Data section ::
__________

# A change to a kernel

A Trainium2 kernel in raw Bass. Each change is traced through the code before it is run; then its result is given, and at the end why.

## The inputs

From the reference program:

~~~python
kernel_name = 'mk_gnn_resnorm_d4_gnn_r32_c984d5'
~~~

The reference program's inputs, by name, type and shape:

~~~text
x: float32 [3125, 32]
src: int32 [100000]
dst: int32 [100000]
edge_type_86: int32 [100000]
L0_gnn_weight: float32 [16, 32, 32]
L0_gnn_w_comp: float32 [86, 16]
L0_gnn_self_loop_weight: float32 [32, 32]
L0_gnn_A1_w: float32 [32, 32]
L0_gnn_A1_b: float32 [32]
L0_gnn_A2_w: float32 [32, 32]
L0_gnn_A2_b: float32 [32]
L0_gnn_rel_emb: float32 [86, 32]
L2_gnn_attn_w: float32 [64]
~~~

__________

Problem to solve :: Write the data out in full, matching every line exactly.

Solution ::
# A change to a kernel

A Trainium2 kernel in raw Bass. Each change is traced through the code before it is run; then its result is given, and at the end why.

## The inputs

From the reference program:

~~~python
kernel_name = 'mk_gnn_resnorm_d4_gnn_r32_c984d5'
~~~

The reference program's inputs, by name, type and shape:

~~~text
x: float32 [3125, 32]
src: int32 [100000]
dst: int32 [100000]
edge_type_86: int32 [100000]
L0_gnn_weight: float32 [16, 32, 32]
L0_gnn_w_comp: float32 [86, 16]
L0_gnn_self_loop_weight: float32 [32, 32]
L0_gnn_A1_w: float32 [32, 32]
L0_gnn_A1_b: float32 [32]
L0_gnn_A2_w: float32 [32, 32]
L0_gnn_A2_b: float32 [32]
L0_gnn_rel_emb: float32 [86, 32]
L2_gnn_attn_w: float32 [64]
~~~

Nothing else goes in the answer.